Rules That Should Be Checked During Transaction Processing

These data rules are important enough to spend valuable server-side processing time to check in order to avoid improper data from entering a database. They are done at the server end because they require access to data that is not in the transaction. They usually execute within the context of the transaction, sending rejection or confirmation information back to the data entry station within the context of the transaction.

Rules That Should Be Deferred For Execution

These are rules that are more complex and require extensive machine resources to execute. They show few violations in the data. The checking for these rules can be deferred until a periodic sweep of the database can be done.

Rules That Do Not Need To Be Checked

These are rules that do not show violations. Analysis of operational systems assures you that the rule will not be violated on data entering the database.

You may be willing to accept some others that do not have any significant amount of violations and for which the consequences of a violation are not important. This choice would be made to avoid overloading operational systems.

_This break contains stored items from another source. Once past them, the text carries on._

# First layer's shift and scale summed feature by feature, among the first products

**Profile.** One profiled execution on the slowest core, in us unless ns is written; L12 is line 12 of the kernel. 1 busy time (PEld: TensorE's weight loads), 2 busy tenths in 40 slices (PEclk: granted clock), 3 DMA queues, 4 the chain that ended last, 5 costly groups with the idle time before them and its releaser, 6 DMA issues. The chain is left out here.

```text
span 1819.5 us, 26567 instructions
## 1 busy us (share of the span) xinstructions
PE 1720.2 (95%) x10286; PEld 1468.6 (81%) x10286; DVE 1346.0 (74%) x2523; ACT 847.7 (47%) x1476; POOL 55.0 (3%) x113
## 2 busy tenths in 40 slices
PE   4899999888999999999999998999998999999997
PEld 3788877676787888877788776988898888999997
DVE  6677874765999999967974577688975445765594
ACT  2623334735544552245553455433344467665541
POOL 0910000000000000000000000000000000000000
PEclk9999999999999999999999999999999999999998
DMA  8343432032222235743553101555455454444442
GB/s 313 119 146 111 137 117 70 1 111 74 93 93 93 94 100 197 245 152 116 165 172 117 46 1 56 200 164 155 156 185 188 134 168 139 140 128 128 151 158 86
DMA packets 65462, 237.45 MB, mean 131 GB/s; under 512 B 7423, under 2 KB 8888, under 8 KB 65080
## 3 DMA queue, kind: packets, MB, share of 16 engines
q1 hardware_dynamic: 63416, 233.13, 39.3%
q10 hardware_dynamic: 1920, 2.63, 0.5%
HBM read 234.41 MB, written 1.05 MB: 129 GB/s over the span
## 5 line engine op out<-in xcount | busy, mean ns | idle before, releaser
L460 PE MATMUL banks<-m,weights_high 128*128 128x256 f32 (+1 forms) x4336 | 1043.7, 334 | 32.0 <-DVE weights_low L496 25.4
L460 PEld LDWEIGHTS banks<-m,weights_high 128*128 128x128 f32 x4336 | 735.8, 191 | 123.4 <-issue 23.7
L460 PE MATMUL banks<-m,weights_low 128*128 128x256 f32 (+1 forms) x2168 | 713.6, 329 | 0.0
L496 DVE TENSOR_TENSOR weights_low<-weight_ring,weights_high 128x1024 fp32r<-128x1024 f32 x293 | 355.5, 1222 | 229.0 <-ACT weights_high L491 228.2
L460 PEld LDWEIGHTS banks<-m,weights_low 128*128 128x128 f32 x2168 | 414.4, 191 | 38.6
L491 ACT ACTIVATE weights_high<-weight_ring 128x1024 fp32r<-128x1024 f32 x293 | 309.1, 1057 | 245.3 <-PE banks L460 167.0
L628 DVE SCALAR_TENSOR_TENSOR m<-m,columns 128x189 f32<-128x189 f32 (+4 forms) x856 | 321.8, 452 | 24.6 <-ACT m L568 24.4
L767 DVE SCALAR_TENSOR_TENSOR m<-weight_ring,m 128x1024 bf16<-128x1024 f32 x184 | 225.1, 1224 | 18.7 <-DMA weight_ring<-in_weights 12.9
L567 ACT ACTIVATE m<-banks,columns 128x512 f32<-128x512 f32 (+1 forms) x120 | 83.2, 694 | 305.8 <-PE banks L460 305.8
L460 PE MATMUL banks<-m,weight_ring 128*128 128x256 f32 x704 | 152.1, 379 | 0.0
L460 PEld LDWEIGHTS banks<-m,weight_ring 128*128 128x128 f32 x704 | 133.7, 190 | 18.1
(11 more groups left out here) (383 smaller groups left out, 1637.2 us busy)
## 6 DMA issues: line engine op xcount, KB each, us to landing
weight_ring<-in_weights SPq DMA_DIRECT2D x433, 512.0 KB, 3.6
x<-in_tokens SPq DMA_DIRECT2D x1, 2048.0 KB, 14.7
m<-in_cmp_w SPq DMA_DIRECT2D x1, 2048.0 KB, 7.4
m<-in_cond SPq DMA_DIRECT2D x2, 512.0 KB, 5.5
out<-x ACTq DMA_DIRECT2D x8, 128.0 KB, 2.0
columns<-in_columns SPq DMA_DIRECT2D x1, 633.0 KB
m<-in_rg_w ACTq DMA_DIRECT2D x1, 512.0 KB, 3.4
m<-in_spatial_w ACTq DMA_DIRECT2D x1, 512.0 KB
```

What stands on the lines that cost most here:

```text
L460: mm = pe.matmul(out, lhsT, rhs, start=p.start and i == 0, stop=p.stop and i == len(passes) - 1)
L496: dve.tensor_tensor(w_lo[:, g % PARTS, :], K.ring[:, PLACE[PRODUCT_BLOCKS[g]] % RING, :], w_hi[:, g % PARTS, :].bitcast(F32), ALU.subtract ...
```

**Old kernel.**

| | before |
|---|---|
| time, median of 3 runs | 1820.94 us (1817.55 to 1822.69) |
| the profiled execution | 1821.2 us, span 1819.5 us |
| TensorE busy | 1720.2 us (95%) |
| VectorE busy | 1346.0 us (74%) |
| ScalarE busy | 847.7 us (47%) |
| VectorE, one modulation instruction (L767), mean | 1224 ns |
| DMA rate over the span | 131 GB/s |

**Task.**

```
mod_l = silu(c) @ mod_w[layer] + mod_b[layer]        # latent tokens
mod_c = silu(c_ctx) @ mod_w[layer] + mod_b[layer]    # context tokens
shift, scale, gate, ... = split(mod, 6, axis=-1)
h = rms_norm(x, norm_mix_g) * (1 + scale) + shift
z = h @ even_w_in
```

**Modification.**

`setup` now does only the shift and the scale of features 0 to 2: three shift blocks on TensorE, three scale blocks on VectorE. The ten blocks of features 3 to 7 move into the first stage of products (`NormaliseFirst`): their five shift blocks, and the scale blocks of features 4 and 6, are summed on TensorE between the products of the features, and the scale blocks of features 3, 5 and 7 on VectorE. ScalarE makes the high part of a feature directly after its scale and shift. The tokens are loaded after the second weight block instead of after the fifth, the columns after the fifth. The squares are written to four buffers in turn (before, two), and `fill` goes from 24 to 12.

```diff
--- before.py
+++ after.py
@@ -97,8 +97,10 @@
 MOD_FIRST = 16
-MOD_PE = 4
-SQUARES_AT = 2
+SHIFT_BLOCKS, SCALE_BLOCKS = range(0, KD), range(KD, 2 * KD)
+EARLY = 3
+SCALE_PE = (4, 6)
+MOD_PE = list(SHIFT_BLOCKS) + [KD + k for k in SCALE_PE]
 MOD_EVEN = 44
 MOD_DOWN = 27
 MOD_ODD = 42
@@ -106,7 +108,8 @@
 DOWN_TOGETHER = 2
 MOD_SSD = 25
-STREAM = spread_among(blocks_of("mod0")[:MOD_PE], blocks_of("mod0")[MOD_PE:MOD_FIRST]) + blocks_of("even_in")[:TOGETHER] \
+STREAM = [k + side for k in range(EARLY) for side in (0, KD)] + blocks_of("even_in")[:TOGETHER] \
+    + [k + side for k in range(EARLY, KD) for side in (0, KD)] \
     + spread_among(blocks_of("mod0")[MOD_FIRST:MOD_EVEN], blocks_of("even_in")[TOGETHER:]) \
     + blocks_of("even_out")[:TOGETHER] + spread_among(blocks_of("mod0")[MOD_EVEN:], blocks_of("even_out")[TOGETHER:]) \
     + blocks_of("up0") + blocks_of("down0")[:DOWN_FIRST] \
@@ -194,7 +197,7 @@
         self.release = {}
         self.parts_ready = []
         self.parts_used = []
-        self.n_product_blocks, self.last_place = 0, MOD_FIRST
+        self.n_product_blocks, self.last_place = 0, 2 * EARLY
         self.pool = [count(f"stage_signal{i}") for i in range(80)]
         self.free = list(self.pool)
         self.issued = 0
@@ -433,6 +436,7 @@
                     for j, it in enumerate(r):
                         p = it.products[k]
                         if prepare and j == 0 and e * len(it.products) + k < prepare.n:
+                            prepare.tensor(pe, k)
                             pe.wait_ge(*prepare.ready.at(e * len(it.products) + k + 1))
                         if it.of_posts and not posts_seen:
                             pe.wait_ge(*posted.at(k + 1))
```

You may want to re-execute these rules in the data profiling venue periodically to ensure that they continue to have little operational value. Systems change a lot, and so do people executing data acquisition processes. A rule may move up in importance if a change starts causing more inaccuracies.

Data Rule Checkers for Transactions

Checkers in transaction code can be implemented for rules in the second category previously mentioned. These can be implemented as screen logic, application server programs, database procedures, or by the insertion of a rule engine for processing. When this remedy is used, the data profiling repository should keep track of where the rule is executing.

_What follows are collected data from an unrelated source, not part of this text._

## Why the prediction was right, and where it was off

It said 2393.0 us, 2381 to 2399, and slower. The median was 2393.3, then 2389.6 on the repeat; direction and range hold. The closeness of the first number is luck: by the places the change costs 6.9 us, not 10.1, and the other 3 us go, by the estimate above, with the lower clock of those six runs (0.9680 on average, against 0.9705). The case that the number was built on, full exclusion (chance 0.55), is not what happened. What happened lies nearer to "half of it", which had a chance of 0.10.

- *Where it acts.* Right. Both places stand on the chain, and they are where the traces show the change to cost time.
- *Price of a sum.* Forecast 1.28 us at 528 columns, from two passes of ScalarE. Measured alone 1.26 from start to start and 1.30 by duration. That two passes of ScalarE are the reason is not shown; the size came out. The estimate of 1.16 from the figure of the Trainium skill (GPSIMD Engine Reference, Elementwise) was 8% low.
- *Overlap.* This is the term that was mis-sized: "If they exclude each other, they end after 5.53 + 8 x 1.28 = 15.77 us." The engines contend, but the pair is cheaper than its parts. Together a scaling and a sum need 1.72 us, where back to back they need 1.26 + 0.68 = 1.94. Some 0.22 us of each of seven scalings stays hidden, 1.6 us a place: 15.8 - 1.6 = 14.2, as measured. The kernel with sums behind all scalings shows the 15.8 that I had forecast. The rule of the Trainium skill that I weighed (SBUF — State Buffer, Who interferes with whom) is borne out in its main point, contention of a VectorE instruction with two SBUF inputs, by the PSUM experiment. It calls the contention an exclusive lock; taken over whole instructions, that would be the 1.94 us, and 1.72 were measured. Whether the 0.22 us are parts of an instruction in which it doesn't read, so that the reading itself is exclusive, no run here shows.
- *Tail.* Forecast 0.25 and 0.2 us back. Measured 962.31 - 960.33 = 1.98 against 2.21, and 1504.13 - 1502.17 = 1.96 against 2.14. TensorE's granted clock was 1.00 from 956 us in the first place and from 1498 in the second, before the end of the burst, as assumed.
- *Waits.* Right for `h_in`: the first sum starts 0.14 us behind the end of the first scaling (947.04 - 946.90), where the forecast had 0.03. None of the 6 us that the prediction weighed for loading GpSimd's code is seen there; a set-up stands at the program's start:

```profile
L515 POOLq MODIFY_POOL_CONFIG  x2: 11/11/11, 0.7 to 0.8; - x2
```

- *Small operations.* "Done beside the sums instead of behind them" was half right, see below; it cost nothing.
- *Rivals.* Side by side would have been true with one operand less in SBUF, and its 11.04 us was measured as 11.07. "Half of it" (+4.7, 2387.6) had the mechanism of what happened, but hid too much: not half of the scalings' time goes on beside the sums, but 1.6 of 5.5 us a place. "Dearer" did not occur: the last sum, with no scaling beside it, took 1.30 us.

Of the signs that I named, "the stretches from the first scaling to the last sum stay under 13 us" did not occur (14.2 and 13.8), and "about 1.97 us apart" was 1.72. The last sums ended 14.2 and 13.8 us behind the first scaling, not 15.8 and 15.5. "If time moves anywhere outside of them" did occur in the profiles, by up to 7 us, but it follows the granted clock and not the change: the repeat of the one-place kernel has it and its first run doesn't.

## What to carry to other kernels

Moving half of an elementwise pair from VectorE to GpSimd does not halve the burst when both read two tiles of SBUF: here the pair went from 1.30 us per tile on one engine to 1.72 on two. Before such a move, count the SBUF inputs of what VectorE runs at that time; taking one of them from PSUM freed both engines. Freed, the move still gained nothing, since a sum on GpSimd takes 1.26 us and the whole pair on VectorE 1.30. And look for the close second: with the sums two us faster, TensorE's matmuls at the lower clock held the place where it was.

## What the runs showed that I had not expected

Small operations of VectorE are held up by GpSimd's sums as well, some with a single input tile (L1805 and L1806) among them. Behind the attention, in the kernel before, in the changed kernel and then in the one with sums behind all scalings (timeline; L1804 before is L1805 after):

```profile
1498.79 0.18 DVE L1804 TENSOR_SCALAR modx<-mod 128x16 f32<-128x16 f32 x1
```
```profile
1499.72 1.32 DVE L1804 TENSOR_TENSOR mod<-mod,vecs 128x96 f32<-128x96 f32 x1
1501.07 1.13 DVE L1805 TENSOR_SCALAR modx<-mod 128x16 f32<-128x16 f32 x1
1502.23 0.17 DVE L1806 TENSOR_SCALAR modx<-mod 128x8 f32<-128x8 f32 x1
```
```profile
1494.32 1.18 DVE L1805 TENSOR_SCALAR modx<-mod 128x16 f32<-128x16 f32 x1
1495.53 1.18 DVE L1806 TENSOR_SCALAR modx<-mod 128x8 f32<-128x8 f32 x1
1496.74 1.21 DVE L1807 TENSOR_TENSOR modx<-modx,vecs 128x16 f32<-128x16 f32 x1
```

Note that almost all rules for individual business objects can be checked this way. Because only the data of a single object is involved, it never takes much resource to perform the check.

The point in the data flow process where a rule is executed can be influenced by what data is available at each point in the process. If the data entry screens contain all of the columns in the rule, the checking can be done right on the screen and the transaction stopped before it enters the transaction path. If it requires fetching some of the data that is not on the screen but already in the database, processing may be deferred until later in the process.

Data Rule Checkers for Periodic Checks

Batch programs can be written that sweep the database periodically and look for rule violations. This should be done for rules that are not appropriate for transaction checking. Almost none of the single business object rules fall into this category.

Improving Business Procedures

Analysis of the results of data rule execution may uncover the need to alter business policies and practices. This can occur in either direction. A rule often violated may indicate that the corporation is really not following the rule. Evaluation of the business process may uncover the fact that the rule is no longer applicable and should be discarded.

Similarly, the frequent violation of a rule that is deemed to be important may lead to changes in business practices that ensure that the rule is honored either all of the time or that acceptable exceptions are made. Analysis of results may also indicate the opportunity to provide feedback to people generating the data. They may not be aware of the mistakes they are making or the existence of a rule.

Maintaining a Data Rule Repository

If you have gone through the process of generating a library of data rules, tested the rules against the data, and then used the output to generate issues for system improvements, it only makes sense that you would want to preserve all of this information for future use. It is extremely important to either capture the data rule in the data profiling repository or move it to a rule engine repository or an enterprise repository at the end of data profiling. You will want to use these rules to check improvements, ensure data continues to conform, and as the basis for system change decisions in the future.